TASK INPUTS:
-- Opening Marker --
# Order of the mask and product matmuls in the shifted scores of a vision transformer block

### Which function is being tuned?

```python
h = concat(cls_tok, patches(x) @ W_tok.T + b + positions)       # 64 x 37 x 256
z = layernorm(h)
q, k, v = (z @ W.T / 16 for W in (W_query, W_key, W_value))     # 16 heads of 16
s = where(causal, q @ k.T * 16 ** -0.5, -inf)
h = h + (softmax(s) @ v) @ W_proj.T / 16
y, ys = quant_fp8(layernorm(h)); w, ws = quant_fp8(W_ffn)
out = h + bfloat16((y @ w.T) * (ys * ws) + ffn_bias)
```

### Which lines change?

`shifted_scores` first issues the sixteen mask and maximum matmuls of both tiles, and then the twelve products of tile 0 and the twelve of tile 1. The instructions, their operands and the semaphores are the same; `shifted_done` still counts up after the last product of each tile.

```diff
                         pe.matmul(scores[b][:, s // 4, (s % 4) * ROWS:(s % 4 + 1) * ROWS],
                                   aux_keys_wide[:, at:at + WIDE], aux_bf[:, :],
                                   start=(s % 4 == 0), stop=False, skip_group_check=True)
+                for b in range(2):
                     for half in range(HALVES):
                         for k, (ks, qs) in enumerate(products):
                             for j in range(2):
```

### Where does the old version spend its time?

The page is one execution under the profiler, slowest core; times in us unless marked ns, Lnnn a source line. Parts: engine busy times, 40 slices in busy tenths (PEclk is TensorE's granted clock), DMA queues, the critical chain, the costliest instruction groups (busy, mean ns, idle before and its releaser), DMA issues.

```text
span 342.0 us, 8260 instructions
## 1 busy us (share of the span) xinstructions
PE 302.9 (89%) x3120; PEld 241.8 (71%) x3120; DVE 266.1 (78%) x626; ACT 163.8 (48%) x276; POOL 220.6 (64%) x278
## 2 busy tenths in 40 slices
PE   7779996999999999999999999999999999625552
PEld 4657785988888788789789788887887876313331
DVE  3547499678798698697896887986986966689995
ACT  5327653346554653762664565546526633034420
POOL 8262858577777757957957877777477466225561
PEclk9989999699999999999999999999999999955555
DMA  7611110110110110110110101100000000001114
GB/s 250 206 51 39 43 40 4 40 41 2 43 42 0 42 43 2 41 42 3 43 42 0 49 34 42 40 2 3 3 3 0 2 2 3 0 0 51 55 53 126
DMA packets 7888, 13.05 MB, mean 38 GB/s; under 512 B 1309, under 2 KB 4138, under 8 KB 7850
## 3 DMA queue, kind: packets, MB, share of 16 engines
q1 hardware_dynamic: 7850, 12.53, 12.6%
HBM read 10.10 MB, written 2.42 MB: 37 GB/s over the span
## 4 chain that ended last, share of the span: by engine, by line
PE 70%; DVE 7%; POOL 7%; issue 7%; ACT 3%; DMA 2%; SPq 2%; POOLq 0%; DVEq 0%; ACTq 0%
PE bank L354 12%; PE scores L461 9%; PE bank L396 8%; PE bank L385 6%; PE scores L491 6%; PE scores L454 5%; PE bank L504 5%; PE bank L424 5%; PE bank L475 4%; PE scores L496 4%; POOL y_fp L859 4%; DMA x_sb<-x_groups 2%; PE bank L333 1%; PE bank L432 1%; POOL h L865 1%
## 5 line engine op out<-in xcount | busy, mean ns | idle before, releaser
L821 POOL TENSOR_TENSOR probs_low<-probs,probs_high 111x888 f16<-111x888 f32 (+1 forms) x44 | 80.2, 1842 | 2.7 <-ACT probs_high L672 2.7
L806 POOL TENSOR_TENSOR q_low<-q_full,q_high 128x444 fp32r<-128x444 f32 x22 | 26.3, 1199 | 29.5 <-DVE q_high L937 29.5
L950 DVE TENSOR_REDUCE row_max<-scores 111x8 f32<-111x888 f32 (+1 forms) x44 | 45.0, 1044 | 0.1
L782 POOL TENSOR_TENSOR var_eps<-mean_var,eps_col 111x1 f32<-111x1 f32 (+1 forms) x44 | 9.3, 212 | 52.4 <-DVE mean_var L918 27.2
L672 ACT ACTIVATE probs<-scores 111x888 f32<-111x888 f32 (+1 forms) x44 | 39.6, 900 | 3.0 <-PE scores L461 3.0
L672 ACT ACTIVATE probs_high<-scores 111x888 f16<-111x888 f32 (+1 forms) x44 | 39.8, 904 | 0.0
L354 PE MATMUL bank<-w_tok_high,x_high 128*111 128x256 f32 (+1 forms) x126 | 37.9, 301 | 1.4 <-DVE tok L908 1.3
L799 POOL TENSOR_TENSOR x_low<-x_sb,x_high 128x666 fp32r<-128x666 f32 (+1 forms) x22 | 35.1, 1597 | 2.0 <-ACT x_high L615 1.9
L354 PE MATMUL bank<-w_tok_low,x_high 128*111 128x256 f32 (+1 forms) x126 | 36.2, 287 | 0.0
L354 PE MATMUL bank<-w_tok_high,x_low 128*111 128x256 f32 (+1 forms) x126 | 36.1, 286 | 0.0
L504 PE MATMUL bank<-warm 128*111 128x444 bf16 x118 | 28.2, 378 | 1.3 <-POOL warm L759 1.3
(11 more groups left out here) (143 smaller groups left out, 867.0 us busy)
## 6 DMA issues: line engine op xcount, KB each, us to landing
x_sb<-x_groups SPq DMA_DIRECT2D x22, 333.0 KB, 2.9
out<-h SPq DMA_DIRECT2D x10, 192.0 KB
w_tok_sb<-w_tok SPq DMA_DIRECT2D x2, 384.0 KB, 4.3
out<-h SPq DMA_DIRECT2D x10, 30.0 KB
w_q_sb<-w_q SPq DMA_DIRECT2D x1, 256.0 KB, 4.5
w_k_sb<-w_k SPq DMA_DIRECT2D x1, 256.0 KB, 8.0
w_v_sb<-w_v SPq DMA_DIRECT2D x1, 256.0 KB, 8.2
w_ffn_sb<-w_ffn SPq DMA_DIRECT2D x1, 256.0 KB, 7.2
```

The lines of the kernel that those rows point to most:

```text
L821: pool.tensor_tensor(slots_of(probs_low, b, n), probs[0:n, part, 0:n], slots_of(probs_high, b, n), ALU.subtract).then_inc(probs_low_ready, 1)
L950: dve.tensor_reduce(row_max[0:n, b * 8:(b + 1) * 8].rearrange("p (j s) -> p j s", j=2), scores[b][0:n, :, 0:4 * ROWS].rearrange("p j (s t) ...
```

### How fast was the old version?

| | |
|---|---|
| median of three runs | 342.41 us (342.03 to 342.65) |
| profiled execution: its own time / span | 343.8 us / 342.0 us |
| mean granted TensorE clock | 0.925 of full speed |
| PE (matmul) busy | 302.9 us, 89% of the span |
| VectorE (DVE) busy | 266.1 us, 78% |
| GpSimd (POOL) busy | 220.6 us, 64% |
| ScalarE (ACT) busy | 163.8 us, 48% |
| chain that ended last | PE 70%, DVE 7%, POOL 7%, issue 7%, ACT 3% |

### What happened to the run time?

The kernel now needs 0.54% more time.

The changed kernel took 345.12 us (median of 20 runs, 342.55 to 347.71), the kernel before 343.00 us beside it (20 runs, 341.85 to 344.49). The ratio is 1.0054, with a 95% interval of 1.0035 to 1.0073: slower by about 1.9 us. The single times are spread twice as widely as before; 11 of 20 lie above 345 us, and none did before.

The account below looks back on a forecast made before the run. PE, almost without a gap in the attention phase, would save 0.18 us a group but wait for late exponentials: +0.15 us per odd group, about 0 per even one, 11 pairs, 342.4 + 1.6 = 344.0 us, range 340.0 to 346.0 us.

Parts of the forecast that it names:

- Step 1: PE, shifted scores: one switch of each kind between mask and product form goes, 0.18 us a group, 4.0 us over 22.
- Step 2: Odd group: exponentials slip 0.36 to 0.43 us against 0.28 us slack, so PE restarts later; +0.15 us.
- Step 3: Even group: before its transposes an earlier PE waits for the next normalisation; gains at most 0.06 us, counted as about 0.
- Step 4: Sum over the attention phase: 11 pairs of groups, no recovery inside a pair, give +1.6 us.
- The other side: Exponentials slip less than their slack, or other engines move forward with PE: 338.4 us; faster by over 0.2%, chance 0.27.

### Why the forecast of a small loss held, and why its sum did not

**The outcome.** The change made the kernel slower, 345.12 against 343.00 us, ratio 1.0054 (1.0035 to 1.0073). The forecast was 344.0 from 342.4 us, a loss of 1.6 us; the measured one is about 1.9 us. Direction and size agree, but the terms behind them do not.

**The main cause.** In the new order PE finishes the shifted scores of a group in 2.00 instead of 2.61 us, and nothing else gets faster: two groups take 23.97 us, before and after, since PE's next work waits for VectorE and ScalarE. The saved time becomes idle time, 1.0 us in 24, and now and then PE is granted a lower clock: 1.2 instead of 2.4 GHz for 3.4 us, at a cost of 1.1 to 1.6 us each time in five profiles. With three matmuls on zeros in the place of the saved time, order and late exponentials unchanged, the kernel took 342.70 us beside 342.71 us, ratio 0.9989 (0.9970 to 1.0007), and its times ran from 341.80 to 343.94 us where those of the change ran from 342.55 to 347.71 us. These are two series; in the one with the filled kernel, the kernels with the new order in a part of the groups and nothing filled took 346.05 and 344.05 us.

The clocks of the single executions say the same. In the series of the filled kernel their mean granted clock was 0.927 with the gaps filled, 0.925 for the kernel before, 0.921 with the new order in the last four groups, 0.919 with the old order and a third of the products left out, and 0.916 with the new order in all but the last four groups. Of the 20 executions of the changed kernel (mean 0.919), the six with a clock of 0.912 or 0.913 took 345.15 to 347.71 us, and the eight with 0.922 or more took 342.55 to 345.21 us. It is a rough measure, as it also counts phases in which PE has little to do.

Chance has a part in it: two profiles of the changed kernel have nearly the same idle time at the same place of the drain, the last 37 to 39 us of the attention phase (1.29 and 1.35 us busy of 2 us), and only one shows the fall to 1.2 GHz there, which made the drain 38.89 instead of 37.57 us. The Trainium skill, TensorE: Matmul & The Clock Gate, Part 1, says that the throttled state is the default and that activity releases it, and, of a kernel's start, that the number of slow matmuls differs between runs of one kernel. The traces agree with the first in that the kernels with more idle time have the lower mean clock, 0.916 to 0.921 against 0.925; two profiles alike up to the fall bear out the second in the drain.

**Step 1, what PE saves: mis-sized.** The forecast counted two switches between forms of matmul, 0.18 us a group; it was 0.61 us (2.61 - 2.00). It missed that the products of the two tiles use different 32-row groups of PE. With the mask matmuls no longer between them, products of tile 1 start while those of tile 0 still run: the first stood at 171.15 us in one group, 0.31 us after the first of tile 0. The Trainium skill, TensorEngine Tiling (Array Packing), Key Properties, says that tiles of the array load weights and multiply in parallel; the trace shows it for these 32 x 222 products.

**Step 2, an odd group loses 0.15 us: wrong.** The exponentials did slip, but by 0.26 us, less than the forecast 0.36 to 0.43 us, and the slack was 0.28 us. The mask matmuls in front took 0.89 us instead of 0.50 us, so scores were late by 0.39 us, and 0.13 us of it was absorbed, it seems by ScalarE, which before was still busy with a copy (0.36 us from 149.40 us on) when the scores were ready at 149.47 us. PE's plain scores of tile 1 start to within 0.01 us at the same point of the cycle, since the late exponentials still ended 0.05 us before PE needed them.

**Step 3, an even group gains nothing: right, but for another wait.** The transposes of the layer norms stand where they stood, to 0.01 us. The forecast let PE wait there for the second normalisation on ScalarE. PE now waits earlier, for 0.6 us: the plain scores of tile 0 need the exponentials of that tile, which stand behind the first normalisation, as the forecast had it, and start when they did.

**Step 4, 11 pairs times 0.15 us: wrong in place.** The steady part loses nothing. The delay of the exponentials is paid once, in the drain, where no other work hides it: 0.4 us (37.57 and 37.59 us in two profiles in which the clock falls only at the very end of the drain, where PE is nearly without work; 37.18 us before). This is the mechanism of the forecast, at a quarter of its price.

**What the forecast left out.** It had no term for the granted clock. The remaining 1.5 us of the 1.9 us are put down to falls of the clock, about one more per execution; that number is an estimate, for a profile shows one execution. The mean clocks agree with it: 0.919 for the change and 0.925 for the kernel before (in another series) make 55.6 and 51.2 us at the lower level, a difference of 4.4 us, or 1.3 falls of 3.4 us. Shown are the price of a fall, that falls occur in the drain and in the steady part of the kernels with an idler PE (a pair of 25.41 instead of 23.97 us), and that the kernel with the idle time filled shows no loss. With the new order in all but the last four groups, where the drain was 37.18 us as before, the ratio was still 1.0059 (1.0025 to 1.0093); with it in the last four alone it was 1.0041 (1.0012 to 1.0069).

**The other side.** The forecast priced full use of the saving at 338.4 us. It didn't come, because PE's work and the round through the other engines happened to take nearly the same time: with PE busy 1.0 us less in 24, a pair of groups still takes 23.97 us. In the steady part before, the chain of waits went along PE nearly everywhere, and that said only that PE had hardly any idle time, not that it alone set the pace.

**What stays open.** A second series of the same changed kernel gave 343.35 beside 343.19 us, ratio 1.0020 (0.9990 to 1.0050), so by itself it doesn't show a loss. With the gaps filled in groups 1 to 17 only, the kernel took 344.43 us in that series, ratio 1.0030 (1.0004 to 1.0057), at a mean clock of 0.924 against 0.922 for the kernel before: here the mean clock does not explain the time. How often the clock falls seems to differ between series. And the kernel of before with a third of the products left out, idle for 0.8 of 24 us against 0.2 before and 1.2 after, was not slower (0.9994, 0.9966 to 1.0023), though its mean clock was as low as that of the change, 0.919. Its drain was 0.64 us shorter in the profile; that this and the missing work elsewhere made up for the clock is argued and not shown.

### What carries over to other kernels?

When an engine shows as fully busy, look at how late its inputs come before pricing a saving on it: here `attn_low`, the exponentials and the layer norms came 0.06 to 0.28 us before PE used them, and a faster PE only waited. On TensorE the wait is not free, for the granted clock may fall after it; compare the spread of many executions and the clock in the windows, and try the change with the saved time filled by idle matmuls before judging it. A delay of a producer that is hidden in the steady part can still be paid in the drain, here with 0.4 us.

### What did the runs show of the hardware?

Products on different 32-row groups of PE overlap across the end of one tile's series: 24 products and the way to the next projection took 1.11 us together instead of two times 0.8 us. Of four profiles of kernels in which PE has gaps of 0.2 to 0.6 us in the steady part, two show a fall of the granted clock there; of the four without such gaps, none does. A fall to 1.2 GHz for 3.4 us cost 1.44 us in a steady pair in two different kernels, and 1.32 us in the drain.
-- Closing Marker --
YOUR ASSIGNMENT: Filter the preceding entries down to the lines with "number".

RESULT:
Chance has a part in it: two profiles of the changed kernel have nearly the same idle time at the same place of the drain, the last 37 to 39 us of the attention phase (1.29 and 1.35 us busy of 2 us), and only one shows the fall to 1.2 GHz there, which made the drain 38.89 instead of 37.57 us. The Trainium skill, TensorE: Matmul & The Clock Gate, Part 1, says that the throttled state is the default and that activity releases it, and, of a kernel's start, that the number of slow matmuls differs between runs of one kernel. The traces agree with the first in that the kernels with more idle time have the lower mean clock, 0.916 to 0.921 against 0.925; two profiles alike up to the fall bear out the second in the drain.
**What the forecast left out.** It had no term for the granted clock. The remaining 1.5 us of the 1.9 us are put down to falls of the clock, about one more per execution; that number is an estimate, for a profile shows one execution. The mean clocks agree with it: 0.919 for the change and 0.925 for the kernel before (in another series) make 55.6 and 51.2 us at the lower level, a difference of 4.4 us, or 1.3 falls of 3.4 us. Shown are the price of a fall, that falls occur in the drain and in the steady part of the kernels with an idler PE (a pair of 25.41 instead of 23.97 us), and that the kernel with the idle time filled shows no loss. With the new order in all but the last four groups, where the drain was 37.18 us as before, the ratio was still 1.0059 (1.0025 to 1.0093); with it in the last four alone it was 1.0041 (1.0012 to 1.0069).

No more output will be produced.